Our boss Jimmy, who is equally as obsessed with the Juul as he is U2, was inviting us and the Sansiri team out to a celebratory meal at Charm Eatery and Bar. Before ordering any solid foods, in true Jimmy style we are served with a round of tequila shots. One shot leads to another, and another, and a cocktail here and there and before we know it we’re ordering Jimmy a cake to celebrate his 80th birthday. He’s 52.

From what I can recall, the remainder of the night went a little something like this. First, we collectively decide the best and only option is to dance it off. Next, we stumble into Revolucion Cocktail. The place was entirely empty, and we couldn’t care less. We had just launched our baby (One Night) in Bangkok, and more tequila shots were in order. Finally, we decide to go to a fabulously gay club in the basement of an InterContinental Hotel called Mixx. The last straw? Alex was denied entry due to her off-brand sneakers, we still managed to sneak our way in, and one last bottle was shamelessly popped.

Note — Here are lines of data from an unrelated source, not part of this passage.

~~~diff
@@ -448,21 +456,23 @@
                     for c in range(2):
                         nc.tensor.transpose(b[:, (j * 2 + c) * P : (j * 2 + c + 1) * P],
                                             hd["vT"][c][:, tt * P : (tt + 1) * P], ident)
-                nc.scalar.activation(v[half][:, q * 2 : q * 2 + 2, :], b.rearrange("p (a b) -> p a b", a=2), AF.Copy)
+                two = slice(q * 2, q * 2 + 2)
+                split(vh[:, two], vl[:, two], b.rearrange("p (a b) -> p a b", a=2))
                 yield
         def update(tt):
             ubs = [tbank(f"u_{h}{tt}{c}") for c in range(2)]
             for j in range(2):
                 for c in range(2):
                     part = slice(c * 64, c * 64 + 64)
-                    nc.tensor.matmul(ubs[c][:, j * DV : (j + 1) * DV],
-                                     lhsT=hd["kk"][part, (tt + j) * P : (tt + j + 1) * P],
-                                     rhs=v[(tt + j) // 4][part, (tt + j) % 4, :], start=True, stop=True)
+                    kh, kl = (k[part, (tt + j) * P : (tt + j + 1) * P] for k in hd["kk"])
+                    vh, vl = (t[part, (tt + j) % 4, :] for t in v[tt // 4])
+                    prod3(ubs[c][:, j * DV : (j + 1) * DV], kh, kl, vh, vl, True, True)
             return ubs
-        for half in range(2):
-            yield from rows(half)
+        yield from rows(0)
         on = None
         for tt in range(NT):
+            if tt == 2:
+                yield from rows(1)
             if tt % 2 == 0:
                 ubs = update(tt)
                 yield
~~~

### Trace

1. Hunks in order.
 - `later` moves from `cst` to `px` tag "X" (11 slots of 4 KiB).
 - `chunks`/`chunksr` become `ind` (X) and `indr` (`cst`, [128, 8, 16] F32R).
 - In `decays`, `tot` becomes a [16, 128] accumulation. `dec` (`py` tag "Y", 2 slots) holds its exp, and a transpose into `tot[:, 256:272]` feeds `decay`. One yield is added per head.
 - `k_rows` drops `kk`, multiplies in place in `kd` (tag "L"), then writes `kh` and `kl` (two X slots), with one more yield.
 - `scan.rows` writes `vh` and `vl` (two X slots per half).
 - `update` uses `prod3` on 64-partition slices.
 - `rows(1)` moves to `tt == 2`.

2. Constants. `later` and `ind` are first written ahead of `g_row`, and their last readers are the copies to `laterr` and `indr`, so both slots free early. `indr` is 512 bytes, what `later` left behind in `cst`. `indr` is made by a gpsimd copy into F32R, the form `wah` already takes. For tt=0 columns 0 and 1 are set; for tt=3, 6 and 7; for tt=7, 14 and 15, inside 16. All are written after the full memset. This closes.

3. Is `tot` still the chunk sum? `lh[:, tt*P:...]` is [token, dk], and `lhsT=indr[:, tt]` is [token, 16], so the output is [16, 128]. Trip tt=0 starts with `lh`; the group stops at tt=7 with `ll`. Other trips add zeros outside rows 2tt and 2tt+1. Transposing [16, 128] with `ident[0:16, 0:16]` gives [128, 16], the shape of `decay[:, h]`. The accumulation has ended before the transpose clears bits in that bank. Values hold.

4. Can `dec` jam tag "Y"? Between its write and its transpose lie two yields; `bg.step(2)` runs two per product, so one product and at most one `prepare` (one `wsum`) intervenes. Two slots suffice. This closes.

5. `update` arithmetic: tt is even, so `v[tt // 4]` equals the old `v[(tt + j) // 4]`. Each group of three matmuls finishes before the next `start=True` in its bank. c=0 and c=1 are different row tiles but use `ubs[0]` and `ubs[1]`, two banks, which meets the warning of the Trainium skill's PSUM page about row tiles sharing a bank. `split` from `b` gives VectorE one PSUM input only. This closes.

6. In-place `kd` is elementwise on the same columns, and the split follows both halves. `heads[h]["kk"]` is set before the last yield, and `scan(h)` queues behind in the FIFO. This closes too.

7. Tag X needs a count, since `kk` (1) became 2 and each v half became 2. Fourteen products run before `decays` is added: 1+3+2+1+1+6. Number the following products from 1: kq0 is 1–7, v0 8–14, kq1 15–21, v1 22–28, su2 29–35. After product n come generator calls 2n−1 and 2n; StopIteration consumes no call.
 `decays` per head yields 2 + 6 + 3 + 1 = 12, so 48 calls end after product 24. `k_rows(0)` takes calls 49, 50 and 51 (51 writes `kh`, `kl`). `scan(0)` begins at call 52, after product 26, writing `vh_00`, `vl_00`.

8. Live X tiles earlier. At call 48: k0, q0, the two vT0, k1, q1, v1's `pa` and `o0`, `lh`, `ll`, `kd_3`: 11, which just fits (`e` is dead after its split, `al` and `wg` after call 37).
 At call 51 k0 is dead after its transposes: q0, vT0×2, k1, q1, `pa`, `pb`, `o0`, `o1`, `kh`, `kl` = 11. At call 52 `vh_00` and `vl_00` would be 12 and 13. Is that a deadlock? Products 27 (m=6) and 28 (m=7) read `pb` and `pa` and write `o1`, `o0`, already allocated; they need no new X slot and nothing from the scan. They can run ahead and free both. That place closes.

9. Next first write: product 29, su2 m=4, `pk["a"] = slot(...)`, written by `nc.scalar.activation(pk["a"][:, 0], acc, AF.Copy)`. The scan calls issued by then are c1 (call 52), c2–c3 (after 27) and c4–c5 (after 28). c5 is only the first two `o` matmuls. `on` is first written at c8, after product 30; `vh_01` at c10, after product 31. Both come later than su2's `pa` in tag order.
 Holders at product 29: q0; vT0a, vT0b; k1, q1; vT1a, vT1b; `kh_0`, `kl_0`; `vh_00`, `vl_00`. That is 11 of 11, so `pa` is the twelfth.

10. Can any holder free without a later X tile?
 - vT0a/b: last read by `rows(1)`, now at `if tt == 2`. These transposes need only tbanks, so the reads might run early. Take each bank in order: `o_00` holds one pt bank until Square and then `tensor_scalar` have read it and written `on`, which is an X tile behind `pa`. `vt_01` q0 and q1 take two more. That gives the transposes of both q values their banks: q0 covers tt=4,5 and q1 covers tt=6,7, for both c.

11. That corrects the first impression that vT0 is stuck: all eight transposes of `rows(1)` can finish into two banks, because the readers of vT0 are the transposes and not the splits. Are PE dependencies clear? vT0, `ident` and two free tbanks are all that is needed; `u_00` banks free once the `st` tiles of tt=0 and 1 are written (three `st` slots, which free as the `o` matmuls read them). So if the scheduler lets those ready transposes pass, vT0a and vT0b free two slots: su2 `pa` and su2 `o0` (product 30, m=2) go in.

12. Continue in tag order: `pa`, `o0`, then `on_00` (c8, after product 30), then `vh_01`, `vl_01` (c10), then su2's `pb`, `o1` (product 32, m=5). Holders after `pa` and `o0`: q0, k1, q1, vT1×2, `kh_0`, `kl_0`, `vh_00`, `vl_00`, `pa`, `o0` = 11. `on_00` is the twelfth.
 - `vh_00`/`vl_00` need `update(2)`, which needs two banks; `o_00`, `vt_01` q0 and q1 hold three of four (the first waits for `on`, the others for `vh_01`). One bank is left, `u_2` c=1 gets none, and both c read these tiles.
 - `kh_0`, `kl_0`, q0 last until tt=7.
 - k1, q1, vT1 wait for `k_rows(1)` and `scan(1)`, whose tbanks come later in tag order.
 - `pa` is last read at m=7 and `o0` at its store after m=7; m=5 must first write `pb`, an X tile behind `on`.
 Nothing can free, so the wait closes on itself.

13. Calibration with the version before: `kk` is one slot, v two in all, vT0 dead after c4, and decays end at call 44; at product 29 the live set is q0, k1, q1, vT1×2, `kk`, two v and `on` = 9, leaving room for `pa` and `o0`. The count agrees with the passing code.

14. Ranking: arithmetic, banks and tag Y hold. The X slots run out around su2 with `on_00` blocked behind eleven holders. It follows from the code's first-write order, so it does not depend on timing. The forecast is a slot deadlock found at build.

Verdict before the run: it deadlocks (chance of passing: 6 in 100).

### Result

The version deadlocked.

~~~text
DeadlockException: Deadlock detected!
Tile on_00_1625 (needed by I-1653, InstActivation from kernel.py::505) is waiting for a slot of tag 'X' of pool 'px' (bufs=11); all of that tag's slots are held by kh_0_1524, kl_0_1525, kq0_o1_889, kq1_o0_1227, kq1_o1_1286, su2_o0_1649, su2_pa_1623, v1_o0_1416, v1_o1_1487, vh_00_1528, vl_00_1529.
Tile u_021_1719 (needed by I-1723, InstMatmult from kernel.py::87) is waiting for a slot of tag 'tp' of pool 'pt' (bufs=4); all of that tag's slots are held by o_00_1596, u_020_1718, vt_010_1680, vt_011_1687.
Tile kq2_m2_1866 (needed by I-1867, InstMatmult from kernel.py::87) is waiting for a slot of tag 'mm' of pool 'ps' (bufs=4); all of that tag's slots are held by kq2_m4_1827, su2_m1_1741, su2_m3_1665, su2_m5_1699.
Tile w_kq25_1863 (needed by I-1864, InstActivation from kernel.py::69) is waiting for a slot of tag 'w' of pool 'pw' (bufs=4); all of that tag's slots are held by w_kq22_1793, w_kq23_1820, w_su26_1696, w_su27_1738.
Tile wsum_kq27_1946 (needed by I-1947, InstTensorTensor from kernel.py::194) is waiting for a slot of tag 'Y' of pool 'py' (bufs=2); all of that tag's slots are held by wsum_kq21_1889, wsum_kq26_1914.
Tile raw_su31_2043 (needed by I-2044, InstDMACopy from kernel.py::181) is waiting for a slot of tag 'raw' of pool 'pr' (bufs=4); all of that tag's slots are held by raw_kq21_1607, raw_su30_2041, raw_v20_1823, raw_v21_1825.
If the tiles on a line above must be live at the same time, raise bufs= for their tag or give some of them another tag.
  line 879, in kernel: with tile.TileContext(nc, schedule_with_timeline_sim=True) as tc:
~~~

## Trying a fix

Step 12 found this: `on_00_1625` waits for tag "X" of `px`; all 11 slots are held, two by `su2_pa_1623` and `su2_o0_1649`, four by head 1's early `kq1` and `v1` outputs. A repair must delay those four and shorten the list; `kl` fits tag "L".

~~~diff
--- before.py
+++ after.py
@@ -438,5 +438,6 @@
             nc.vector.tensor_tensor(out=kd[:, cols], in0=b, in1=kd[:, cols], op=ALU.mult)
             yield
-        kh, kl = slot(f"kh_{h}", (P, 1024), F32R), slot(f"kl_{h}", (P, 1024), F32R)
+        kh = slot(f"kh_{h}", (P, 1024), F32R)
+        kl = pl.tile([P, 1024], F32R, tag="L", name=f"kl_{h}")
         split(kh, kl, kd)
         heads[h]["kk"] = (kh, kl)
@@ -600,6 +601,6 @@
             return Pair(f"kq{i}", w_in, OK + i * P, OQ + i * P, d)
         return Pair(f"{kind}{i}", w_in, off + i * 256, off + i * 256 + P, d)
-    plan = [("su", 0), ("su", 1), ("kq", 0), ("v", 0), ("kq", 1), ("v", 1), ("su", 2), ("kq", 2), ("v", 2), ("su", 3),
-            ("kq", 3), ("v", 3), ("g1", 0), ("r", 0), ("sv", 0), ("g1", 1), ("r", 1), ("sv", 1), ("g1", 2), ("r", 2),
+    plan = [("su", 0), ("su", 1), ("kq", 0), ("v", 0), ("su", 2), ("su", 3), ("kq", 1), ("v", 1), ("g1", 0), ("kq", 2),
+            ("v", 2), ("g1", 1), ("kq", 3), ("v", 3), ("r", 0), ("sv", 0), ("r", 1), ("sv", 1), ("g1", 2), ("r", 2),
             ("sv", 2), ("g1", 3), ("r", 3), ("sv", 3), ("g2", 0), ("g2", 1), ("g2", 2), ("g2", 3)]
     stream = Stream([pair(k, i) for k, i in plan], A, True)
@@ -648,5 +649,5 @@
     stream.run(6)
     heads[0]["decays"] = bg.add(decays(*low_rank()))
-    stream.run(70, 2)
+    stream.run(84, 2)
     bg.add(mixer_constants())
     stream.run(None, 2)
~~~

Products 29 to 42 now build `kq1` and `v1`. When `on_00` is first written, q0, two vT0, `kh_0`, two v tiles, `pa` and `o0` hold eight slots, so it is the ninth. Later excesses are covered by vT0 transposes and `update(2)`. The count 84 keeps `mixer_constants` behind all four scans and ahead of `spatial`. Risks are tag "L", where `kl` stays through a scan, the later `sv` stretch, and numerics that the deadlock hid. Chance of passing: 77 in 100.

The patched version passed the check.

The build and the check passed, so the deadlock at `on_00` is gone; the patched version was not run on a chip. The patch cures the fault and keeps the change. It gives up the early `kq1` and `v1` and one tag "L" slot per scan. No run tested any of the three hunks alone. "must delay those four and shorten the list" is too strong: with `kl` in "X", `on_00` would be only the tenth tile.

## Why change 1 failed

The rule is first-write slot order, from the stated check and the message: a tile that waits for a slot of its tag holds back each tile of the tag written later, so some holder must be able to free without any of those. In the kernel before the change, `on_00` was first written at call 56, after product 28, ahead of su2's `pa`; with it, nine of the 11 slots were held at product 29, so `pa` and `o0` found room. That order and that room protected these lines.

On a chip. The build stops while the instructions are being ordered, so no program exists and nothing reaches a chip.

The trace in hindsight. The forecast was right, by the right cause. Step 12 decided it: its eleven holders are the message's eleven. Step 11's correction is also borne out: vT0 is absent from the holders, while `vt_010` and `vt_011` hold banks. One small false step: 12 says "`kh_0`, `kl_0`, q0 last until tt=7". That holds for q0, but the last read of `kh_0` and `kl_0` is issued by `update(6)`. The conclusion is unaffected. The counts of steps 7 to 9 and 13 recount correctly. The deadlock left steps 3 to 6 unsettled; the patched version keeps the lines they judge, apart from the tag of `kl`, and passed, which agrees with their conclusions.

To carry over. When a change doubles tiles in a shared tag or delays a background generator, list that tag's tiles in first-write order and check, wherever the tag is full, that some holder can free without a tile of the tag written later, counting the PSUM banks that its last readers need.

The next thing I know, I look down at my phone and it’s 5 am. I probably shouldn’t have, but I decided the only way to end my Bangkok night in style was to take a motorbike back to my hotel (sorry mom). And then there was one last rookie mistake. I ordered a burger, chocolate fondant, pasta, and an extra side of fries all for myself from the always convenient 24-hour room service. And just like my college years, I woke up the next morning to a cold meal that I hadn’t touched. It was then I finally decided, get your sh*t together, it’s time to go home.

Jimmy’s 80th, Alex’s shoe dilemma, and my motorbike home

THE MORAL.

The most important relationship you have is with y̶o̶u̶r̶s̶e̶l̶f̶ the cities that you call home. Much like in my past human relationships, each trip to Bangkok has taught me something new. What, you wonder, did I learn this time? You can have it all. I want a city (and a man) who can show me the finer things in life and is not afraid to get dirty and go off-the-beaten-path. So what if it’s not all caviar and champagne? If someone has a problem with that, well, let’s just say nobody gets to talk bad about my boyfriend.